First, learning involves organizational as well as individual skills. […] Learning processes are intrinsically social and collective and occur not only through the imitation and emulation of individuals […], but also because of joint contributions to the understanding of complex problems. Learning requires common codes of communication and coordinated search procedures. Second, the organizational knowledge generated by such activity resides in new patterns of activity, in ‘routines’, or a new logic of organization (TEECE et al, p. 520, 1997).

Portanto, o aprendizado nas empresas é revestido de um caráter tácito e socialmente coletivo. O conhecimento pode ser disseminado pelas diversas estruturas organizacionais e, também, ser adquirido a partir de fontes externas às firmas. Adicionalmente, o componente humano não é o único fator a ser considerado. Tão importante quanto ele é o tecido organizacional em seu papel de assimilar e difundir o conhecimento.

Finalmente, a terceira função das capacidades dinâmicas, segundo Teece et al (1997) é relacionada com a tarefa de reconfiguração e combinação dos ativos de uma empresa, necessária para se alcançar eventuais transformações internas (AMIT & SCHOEMAKER, 1993). Porém, isso requer a busca constante de mercados e tecnologias, além da disposição em adotar melhores práticas.

Eisenhardt & Martin (2000) desenvolveram uma descrição semelhante às de Teece et al (1997) no que concerne as funções das capacidades dinâmicas. Para aqueles autores, as

mesmas possuem também três funções, a saber: (i) integração de recursos como, por exemplo, as rotinas de desenvolvimento de produtos, nas quais gerentes combinam suas diversas habilidades e funções para o desenvolvimento de novos produtos e serviços; (ii) reconfiguração de recursos internos das firmas. Neste caso, os gerentes fazem uso de cópias, transferências e recombinação de recursos na criação de novos produtos; e (iii) conquista e lançamento de novos recursos. Isto inclui a criação de novas rotinas e conhecimentos no interior de uma firma.

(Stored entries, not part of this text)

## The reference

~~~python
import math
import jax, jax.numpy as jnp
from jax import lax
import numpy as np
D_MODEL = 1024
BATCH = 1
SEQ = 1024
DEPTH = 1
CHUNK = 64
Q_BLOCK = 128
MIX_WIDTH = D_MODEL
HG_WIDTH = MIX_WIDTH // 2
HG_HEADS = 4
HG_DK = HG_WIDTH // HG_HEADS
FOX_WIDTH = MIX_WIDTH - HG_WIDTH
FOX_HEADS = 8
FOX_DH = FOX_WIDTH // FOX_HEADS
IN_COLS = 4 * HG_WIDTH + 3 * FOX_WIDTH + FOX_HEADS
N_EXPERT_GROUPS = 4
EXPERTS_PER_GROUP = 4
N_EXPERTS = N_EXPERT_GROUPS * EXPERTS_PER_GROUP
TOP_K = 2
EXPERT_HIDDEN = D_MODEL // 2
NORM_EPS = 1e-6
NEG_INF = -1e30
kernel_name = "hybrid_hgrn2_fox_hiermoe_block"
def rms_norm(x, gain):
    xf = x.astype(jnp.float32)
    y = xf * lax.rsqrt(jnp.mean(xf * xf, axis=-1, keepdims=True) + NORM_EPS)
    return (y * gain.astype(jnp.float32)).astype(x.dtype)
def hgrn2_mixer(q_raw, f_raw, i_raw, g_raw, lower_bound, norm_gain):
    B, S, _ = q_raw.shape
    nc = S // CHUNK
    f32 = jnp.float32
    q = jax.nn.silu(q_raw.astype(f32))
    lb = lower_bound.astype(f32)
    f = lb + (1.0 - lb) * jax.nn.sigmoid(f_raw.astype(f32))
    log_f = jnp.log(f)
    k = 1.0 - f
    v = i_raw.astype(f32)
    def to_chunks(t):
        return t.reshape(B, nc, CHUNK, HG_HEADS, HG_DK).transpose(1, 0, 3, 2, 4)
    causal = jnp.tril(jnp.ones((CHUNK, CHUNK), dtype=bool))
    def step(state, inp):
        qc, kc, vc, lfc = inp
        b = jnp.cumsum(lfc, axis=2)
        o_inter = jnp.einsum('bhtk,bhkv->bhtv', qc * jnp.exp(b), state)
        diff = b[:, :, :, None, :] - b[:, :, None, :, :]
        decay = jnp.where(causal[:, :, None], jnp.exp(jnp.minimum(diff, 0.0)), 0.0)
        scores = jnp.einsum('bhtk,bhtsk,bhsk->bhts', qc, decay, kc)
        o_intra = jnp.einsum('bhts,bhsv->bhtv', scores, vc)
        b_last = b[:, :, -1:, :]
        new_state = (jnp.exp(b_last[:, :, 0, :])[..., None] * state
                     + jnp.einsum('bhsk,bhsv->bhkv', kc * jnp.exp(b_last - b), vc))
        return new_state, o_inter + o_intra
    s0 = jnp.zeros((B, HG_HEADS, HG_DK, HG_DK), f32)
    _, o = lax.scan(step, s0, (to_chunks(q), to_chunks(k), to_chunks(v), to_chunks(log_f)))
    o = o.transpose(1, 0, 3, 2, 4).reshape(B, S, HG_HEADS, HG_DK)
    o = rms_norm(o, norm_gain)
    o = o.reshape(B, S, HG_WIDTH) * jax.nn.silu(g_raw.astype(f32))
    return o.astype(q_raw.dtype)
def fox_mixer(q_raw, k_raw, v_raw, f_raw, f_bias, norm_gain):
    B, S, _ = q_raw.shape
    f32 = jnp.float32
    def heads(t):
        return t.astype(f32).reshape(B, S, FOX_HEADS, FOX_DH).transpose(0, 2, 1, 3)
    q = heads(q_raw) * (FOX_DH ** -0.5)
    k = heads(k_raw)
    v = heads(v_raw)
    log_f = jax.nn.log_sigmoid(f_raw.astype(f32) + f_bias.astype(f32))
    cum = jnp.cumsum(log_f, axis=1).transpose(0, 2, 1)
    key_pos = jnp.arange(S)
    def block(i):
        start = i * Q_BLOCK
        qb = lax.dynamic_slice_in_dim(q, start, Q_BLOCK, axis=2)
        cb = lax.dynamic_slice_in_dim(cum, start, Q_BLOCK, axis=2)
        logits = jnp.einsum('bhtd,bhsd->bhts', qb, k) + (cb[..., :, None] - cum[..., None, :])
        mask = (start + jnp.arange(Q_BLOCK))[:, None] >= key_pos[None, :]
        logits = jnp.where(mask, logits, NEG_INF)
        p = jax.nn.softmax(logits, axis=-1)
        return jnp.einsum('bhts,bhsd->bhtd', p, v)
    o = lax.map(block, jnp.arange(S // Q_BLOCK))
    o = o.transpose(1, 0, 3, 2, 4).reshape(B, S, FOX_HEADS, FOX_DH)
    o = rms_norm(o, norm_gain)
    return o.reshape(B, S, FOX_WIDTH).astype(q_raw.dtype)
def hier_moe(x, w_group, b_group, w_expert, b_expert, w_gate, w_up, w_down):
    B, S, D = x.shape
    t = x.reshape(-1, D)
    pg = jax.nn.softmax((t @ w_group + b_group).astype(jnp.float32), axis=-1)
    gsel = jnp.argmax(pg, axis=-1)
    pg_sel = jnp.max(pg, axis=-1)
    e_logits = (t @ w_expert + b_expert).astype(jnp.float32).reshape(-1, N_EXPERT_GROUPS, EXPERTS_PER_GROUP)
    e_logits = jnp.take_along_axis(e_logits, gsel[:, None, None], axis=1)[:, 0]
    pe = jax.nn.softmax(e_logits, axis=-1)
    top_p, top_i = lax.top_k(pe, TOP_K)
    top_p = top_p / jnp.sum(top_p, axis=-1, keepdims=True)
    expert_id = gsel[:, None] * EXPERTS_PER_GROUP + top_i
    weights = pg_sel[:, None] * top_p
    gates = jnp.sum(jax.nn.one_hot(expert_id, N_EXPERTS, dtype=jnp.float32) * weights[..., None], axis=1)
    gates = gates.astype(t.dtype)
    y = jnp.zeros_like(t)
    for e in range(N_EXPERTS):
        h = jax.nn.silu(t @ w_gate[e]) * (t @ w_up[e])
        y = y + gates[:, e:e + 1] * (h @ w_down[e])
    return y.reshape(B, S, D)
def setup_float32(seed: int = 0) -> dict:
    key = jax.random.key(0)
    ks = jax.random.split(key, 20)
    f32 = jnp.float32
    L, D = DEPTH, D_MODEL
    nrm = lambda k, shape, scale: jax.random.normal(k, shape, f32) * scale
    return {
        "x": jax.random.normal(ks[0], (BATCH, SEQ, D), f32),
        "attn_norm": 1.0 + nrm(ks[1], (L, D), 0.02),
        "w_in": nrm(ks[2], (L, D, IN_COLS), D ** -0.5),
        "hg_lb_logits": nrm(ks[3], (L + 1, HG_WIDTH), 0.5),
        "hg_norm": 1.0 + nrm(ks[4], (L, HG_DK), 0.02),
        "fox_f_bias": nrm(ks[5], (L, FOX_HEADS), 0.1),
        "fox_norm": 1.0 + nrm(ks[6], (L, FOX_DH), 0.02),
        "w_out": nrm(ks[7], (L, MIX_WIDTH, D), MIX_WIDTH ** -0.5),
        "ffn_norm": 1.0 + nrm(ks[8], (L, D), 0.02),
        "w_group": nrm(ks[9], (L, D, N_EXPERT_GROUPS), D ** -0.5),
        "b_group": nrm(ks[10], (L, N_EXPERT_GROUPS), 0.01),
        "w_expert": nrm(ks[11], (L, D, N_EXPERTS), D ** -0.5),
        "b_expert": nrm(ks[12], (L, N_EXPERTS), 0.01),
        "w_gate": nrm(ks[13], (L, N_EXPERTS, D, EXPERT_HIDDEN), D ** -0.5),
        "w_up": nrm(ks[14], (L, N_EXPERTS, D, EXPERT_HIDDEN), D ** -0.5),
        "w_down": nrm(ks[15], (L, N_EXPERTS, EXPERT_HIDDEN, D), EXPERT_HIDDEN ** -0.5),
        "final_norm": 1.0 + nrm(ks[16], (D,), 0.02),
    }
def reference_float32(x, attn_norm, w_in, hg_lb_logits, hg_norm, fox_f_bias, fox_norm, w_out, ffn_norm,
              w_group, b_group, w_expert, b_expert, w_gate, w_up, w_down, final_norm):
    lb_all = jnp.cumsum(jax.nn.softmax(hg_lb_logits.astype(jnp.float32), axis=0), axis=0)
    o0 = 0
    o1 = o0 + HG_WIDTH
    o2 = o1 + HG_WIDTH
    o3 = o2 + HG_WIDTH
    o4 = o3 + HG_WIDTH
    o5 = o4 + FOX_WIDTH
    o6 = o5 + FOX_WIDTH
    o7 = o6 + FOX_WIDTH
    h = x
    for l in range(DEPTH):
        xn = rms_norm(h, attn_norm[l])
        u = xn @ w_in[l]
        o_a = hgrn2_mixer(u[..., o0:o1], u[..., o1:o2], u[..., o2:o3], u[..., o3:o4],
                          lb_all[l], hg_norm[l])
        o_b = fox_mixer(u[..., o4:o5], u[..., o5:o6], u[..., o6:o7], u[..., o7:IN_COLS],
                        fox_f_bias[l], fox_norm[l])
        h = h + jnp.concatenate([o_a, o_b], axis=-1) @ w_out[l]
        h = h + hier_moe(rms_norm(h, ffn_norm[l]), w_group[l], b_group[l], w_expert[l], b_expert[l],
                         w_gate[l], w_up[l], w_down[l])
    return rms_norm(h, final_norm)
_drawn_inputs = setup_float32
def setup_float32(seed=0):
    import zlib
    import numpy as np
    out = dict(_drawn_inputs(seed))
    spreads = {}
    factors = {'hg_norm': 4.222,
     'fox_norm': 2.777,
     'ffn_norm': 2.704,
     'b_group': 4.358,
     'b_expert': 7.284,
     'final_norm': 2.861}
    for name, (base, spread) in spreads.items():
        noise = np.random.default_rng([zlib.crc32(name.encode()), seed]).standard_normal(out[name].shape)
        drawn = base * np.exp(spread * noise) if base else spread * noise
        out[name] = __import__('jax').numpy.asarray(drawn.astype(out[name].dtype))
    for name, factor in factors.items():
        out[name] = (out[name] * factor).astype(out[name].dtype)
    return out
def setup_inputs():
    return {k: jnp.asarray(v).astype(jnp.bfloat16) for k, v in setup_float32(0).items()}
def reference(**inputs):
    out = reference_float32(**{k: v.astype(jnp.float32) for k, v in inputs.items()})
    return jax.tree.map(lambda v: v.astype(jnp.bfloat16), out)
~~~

Em suma, foi visto nesta seção a ênfase que a teoria das capacidades dinâmicas impõe à necessidade de renovação dos estoques de recursos organizacionais, obtida por meio das inovações, e o redimensionamento da importância relativa do mercado de atuação de uma empresa. Isto gera algumas convergências e divergências entre a teoria das capacidades dinâmicas e a abordagem da RBV. No Quadro 4, a seguir, são sumarizados alguns dos pontos de convergência e convergências entre estas duas correntes de pensamento em estratégia.

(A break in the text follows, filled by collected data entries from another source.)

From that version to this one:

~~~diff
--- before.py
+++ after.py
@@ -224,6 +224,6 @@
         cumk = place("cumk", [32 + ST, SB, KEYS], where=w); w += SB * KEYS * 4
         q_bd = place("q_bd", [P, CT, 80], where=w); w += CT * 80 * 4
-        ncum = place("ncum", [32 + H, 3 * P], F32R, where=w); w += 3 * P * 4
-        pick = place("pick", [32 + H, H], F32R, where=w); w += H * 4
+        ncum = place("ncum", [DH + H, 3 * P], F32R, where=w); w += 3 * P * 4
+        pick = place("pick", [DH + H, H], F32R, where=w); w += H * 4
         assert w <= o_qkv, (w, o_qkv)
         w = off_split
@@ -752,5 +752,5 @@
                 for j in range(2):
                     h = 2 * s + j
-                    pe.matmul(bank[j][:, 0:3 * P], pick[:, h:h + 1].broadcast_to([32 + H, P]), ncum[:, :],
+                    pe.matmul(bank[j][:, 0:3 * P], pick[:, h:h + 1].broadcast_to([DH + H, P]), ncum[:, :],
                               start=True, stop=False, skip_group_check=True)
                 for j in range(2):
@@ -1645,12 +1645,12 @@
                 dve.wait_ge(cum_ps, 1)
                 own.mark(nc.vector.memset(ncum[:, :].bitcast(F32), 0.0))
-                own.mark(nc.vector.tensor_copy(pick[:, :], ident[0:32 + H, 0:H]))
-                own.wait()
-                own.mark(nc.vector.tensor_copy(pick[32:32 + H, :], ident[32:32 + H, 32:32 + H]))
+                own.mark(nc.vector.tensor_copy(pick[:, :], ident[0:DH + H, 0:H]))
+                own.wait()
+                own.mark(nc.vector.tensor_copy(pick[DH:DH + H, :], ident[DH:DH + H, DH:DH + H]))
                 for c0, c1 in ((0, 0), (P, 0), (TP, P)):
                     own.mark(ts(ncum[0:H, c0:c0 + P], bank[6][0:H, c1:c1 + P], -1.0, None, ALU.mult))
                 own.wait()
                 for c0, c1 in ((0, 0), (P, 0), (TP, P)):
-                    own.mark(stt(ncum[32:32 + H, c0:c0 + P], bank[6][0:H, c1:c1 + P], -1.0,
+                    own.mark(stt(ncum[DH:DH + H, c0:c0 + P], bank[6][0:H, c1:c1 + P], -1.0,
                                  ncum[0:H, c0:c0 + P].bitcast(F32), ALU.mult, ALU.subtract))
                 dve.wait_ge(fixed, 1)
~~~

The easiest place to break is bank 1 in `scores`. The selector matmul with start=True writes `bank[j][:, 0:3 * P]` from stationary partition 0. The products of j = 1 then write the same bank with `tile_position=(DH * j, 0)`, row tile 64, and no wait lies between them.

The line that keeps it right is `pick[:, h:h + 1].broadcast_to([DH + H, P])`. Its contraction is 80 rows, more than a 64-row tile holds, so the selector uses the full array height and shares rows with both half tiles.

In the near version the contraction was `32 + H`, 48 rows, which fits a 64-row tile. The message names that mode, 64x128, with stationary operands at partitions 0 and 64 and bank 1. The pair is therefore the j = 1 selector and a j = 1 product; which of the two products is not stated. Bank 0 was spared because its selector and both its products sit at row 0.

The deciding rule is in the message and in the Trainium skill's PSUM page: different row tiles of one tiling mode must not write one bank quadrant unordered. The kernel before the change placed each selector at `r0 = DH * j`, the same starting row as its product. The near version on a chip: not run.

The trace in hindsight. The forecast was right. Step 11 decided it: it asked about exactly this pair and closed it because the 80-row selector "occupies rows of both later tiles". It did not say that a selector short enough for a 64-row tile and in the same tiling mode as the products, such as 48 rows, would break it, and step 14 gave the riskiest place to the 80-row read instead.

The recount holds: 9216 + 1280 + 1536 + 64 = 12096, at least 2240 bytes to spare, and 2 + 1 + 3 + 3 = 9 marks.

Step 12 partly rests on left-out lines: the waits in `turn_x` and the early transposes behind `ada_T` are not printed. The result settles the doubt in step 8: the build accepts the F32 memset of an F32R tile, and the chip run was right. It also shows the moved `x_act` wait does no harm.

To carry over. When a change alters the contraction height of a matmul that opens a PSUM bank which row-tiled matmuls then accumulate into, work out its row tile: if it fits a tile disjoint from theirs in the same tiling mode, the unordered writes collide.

Quadro 4 – Comparações entre RBV e as capacidades dinâmicas

Dimensões RBV Capacidades dinâmicas

Unidade de análise

Estoques de recursos e competências específicas.

Processos e rotinas organizacionais; fluxos de recursos e competências específicas.

Concepção da firma

Conjunto estável de recursos, competências e capacidades.

Conjunto evolutivo de recursos, competências e capacidades.

Fonte da competitividade

Acesso privilegiado a recursos únicos e de difícil imitação.

Rotinas e processos organizacionais capazes de regenerar a base de recursos da firma.

Estratégia

Abordagem racional de "dentro para fora". Desenvolvimento e exploração de competências existentes

Interação entre competências e oportunidades do mercado.

Reconfiguração de competências e know-how.

Assim, em que pesem duas diferenças, as capacidades dinâmicas e a abordagem com base na RBV não podem ser vistas como correntes auto-excludentes em estratégia e competitividade. Muito ao contrário, elas são complementares entre si. Por isso, ambas são importantes para a formulação de estratégias que lidem com a competitividade das empresas e podem, como será examinado no Capítulo 5 desta dissertação, ser extrapoladas para os destino turísticos na qualidade de unidade de análise no lugar das firmas.